Roy Chipman

Biographical details
- Born: April 24, 1939
- Died: August 10, 1997 (aged 58) Pittsburgh, Pennsylvania, U.S.

Coaching career (HC unless noted)
- 1968–1977: Hartwick
- 1977–1980: Lafayette
- 1980–1986: Pittsburgh

Head coaching record
- Overall: 326–160

Accomplishments and honors

Championships
- 2 Eastern 8 (1981–1982)

= Roy Chipman =

American basketball coach (1939–1997)

Leroy P. Chipman (April 24, 1939 – August 10, 1997) was an American basketball coach.

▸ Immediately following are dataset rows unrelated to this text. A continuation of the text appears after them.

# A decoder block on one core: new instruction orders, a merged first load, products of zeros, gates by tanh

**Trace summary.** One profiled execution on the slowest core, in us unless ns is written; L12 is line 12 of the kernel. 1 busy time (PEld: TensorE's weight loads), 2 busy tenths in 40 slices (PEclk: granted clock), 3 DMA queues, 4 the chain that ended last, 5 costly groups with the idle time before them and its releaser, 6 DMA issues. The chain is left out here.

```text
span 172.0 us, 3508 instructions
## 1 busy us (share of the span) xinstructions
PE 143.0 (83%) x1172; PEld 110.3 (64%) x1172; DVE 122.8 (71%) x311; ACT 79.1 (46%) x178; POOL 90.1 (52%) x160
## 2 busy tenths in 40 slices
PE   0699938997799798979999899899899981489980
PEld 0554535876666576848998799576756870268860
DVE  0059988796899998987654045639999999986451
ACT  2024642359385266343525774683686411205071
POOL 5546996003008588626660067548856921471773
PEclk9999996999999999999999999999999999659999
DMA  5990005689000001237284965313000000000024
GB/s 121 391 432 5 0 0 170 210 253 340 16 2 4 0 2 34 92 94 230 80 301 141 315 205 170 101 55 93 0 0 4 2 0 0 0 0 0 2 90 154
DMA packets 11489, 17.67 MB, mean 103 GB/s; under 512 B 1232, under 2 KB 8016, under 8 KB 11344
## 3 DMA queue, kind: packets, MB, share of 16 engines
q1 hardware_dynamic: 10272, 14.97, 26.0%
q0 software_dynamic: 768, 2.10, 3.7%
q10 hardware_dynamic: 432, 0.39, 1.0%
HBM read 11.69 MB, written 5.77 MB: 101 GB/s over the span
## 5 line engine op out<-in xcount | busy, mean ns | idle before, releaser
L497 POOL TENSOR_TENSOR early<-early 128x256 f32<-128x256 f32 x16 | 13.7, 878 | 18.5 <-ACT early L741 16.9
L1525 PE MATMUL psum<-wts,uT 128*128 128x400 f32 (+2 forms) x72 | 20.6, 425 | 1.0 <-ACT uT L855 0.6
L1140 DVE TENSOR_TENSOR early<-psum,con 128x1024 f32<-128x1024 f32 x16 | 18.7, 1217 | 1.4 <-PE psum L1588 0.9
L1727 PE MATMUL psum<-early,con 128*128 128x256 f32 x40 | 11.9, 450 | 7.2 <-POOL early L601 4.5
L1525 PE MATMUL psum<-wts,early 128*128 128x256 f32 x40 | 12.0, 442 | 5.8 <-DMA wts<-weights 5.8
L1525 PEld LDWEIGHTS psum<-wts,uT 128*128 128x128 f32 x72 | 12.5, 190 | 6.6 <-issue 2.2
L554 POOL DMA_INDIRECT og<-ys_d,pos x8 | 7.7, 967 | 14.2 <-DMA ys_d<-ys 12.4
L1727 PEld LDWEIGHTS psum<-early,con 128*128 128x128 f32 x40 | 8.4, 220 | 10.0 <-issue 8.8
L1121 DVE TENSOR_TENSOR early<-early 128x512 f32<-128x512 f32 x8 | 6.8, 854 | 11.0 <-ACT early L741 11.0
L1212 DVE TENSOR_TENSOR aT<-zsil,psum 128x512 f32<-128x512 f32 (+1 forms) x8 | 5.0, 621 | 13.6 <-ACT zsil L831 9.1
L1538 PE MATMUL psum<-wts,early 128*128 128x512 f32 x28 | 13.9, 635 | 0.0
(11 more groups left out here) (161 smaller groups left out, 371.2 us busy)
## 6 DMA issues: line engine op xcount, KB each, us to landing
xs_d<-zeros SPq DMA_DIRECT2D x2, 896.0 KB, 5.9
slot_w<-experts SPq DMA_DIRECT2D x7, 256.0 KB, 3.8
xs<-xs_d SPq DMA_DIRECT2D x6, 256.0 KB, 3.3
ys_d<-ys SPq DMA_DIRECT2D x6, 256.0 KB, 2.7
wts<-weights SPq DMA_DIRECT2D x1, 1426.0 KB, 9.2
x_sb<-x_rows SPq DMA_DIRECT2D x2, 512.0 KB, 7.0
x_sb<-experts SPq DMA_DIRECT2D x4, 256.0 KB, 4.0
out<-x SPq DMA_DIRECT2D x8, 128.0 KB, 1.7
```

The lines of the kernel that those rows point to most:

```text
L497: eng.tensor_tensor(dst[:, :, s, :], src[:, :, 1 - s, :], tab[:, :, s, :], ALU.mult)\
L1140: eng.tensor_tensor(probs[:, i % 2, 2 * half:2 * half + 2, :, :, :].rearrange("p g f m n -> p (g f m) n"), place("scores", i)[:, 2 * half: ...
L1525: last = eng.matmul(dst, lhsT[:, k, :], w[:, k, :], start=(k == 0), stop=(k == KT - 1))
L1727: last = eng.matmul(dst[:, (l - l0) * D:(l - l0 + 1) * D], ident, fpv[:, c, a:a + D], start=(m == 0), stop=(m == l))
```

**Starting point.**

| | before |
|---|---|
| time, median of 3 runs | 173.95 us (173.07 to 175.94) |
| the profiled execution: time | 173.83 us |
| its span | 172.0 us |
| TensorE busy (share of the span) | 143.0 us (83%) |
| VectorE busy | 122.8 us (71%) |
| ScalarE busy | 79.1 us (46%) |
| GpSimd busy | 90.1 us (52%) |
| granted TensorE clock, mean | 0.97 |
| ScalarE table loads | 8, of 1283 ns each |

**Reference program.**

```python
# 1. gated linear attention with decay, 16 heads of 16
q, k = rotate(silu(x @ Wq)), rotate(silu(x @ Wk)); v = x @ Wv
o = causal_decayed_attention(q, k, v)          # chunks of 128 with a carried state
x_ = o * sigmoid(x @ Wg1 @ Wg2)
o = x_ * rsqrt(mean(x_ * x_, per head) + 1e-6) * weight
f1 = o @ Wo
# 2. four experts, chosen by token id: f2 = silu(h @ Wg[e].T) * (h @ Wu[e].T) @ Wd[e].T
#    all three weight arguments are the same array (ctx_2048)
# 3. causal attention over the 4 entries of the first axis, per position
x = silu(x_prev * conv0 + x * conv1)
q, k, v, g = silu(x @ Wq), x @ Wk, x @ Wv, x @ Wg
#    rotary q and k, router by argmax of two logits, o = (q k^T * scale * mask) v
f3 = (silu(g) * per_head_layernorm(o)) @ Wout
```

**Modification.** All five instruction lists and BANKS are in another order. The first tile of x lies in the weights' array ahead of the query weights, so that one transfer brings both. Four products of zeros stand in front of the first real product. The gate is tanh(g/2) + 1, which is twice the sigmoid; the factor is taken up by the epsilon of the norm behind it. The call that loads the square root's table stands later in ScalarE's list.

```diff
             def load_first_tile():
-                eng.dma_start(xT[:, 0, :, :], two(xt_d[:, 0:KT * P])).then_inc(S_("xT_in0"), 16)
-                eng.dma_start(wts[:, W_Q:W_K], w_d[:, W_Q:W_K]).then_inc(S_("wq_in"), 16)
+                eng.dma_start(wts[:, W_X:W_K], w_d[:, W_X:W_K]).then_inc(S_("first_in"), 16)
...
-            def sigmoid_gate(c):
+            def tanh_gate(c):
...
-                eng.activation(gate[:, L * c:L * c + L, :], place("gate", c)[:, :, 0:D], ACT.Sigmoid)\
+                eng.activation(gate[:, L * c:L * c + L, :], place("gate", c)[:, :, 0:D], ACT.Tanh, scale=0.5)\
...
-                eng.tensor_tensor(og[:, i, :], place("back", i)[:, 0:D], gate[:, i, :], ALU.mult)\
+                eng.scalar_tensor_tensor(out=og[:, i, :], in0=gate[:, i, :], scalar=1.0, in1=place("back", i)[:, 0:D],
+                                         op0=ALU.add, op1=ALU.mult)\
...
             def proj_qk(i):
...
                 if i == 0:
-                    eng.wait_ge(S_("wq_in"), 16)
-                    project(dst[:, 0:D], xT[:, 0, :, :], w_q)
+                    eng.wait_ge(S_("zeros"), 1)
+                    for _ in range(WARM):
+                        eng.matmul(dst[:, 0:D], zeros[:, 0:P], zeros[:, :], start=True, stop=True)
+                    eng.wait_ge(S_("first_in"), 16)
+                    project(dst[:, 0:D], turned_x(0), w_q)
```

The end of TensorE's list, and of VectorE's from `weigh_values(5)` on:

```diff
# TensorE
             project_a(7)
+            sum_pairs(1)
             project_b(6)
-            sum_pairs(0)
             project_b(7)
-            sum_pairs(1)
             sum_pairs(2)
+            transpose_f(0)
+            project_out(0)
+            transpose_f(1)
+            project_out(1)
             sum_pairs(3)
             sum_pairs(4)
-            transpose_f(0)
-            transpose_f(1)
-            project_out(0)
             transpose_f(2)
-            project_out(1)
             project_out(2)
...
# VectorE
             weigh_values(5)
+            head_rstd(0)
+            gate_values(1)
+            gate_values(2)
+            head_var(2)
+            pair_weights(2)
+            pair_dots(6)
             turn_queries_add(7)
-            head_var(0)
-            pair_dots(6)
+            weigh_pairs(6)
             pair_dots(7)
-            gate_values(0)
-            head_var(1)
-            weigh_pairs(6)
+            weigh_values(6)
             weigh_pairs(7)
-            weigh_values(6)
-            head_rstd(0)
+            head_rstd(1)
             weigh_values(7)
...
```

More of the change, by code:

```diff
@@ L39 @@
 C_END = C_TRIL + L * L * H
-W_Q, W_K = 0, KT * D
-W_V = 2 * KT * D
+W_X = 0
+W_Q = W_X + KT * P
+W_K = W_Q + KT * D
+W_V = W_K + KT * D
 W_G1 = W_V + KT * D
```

Chipman was the head coach at Hartwick. The Hawks advanced to the NCAA Division II Tournament seven times, including five consecutive bids from 1973 to 1977. He also served as athletic director while at Hartwick.

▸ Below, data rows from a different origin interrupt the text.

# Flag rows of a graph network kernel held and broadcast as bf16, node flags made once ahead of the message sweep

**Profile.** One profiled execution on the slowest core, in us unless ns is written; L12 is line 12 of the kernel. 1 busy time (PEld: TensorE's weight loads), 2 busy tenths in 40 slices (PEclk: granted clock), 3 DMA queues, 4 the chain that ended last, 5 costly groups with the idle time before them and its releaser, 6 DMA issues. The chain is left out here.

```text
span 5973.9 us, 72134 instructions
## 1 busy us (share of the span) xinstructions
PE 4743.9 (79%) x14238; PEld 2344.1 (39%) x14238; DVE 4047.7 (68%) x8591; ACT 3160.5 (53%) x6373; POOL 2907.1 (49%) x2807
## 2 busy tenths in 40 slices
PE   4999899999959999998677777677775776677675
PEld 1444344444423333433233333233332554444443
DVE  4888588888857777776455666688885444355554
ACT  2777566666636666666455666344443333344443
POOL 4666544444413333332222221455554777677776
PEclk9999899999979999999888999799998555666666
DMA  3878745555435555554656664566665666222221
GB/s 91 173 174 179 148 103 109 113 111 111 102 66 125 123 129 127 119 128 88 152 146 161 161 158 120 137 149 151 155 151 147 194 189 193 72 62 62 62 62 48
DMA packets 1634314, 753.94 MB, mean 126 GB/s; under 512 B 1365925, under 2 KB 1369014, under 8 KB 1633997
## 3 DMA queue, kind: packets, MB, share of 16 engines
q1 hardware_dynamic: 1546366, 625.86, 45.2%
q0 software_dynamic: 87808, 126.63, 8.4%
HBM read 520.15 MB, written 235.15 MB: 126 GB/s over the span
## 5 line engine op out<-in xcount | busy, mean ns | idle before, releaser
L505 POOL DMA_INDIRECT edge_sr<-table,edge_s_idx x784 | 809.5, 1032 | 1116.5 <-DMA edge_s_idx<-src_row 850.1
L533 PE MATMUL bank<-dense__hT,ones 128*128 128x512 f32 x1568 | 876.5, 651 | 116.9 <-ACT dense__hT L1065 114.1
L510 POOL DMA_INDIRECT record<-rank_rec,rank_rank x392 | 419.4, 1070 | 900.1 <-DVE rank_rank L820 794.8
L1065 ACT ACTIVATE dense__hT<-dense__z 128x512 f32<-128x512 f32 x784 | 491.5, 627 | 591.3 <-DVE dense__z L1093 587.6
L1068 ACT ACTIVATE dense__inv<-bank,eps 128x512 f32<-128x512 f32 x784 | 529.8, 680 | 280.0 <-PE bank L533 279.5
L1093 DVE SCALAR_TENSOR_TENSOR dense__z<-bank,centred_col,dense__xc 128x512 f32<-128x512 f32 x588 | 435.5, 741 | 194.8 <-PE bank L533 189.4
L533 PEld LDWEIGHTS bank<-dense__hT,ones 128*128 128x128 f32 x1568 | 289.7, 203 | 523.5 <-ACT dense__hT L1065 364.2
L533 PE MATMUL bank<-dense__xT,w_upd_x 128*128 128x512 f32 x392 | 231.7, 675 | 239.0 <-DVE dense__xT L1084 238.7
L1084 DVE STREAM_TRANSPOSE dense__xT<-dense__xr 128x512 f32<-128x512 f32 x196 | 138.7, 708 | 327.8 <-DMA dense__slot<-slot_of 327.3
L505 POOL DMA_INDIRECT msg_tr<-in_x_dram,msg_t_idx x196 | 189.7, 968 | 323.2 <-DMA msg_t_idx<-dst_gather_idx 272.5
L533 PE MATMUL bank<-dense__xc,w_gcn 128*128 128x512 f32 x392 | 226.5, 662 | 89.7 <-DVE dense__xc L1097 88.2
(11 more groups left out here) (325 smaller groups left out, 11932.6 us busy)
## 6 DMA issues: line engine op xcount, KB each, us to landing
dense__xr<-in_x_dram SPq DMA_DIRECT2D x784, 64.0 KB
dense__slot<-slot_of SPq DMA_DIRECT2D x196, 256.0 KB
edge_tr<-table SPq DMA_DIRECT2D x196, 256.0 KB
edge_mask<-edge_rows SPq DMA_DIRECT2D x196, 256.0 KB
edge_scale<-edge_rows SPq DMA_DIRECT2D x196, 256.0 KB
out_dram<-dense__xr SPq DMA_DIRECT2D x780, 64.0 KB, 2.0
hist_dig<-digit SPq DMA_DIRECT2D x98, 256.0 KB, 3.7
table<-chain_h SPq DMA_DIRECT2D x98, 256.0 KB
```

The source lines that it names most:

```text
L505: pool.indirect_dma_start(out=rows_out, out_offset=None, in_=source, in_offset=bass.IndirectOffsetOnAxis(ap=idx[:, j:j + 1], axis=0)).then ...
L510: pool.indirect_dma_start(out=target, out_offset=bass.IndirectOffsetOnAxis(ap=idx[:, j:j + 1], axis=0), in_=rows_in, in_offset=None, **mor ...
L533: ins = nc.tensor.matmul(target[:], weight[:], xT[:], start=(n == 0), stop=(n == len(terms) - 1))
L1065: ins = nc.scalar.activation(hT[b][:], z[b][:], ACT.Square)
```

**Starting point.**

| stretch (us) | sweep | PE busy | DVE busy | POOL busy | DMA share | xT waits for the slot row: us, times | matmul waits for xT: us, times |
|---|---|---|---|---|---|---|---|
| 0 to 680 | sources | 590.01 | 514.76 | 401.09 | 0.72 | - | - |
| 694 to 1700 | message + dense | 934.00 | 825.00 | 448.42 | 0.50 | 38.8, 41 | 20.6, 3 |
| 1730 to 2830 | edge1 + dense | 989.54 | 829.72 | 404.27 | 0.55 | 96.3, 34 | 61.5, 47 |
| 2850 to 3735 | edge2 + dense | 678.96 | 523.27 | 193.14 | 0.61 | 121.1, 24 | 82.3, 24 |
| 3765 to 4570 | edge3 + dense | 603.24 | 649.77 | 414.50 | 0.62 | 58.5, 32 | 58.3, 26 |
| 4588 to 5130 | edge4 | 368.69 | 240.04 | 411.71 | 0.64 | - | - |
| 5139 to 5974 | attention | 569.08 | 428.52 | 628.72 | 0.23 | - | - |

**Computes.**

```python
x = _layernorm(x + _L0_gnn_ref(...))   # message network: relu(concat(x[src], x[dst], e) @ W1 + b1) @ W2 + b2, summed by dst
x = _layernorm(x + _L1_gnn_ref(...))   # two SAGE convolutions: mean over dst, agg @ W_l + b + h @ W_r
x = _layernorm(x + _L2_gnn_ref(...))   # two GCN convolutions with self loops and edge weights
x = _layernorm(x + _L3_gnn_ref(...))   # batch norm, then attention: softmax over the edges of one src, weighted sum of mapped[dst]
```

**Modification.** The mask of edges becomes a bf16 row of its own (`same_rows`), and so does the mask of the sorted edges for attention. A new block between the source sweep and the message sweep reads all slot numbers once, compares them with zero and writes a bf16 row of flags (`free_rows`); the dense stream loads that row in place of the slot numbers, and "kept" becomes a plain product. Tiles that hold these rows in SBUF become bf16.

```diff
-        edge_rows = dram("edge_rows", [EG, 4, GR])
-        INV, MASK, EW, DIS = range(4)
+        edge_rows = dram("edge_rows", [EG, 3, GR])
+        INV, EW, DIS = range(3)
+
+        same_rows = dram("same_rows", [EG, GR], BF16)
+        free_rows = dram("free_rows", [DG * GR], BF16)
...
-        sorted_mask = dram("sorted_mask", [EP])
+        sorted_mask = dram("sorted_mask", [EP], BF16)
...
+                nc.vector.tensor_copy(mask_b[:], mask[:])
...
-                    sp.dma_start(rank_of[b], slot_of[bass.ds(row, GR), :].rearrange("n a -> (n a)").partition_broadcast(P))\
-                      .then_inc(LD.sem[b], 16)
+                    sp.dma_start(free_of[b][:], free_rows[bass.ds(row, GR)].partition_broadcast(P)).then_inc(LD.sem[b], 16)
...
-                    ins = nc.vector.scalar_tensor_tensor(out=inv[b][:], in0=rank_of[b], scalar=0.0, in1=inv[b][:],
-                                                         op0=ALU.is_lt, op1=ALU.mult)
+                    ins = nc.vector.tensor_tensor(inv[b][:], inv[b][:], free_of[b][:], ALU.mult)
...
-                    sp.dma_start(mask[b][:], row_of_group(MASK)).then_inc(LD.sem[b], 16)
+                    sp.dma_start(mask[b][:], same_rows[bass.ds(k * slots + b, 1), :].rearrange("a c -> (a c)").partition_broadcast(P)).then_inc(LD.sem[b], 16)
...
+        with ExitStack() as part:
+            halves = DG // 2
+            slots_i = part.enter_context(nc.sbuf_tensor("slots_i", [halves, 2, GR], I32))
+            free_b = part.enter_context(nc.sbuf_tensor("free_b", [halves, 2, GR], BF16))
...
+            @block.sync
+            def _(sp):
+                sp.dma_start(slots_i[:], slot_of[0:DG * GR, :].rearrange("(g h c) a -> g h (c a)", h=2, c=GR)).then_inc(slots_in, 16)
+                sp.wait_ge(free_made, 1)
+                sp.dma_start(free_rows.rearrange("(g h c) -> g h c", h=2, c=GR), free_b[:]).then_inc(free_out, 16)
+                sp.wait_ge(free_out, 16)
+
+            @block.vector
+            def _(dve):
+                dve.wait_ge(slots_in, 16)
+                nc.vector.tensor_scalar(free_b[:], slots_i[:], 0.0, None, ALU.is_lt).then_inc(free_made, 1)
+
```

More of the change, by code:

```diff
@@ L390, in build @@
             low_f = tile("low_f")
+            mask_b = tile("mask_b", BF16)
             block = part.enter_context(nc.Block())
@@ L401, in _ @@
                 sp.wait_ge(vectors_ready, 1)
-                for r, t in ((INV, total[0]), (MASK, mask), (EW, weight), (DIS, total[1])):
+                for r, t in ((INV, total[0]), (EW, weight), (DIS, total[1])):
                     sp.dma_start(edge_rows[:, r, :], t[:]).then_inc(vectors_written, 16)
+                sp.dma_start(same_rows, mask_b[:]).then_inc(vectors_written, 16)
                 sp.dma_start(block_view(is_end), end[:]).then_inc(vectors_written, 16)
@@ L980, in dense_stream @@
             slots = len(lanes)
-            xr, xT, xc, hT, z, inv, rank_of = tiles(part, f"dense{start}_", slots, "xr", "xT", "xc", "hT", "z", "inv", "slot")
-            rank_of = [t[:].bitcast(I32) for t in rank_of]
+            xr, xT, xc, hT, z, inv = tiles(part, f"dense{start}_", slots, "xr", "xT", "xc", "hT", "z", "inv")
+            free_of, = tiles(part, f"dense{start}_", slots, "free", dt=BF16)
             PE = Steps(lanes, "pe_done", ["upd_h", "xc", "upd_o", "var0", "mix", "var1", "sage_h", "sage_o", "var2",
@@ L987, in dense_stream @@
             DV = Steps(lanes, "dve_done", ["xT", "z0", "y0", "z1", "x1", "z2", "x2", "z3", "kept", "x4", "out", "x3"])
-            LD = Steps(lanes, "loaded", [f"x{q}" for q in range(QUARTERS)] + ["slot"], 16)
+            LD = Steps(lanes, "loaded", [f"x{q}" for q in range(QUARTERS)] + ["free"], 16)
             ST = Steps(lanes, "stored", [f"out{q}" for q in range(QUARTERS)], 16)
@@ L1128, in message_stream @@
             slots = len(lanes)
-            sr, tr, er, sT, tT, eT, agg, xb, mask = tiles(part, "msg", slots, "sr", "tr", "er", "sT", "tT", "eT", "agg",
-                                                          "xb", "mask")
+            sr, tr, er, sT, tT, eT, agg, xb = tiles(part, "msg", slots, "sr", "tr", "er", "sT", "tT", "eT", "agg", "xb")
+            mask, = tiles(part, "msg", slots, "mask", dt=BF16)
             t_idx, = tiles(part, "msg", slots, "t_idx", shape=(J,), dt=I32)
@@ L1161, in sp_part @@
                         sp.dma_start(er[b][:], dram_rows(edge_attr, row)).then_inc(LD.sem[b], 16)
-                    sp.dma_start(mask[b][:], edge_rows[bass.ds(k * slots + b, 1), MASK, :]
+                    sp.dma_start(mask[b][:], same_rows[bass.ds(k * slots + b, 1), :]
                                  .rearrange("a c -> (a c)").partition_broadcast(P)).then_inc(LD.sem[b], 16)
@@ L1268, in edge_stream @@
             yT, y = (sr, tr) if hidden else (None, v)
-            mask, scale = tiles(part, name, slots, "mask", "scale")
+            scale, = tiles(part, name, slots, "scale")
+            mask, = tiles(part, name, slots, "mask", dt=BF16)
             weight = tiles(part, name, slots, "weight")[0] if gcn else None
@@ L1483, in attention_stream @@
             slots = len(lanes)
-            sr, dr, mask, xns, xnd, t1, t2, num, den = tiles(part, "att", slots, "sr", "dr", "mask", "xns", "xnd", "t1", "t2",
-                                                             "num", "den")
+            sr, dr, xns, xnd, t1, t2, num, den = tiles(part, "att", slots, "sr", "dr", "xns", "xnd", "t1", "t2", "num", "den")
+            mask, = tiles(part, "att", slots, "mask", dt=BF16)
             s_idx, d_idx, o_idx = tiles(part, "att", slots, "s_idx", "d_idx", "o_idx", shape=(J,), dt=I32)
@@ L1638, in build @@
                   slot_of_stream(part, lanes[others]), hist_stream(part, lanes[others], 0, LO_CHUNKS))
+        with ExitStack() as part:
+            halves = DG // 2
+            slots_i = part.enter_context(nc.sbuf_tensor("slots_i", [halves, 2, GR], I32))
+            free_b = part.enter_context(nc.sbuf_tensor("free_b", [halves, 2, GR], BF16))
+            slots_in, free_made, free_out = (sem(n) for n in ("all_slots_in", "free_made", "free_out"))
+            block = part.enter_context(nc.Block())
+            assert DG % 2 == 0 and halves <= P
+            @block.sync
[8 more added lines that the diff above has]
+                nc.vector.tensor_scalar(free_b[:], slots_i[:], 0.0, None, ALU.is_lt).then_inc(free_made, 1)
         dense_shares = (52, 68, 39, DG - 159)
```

Chipman served as Pitt basketball coach from 1980 through 1986. During his six seasons at the university, he posted a record of 102 wins and 76 losses, and captured Eastern 8 Tournament championships in 1981 and 1982.

Under Chipman, Pitt also left the Eastern 8 for the higher-profile Big East Conference in 1982, advanced to the NCAA Tournament in 1981, 1982 and 1985, and the National Invitational Tournament in 1984 and 1986.

Players Chipman recruited to Pitt included Curtis Aiken, Demetreus Gore, Jerome Lane and Charles Smith. Smith was the 1988 Big East Player of the Year and Pitt's leading all-time scorer with 2,045.

Chipman died from colon and liver cancer on August 10, 1997.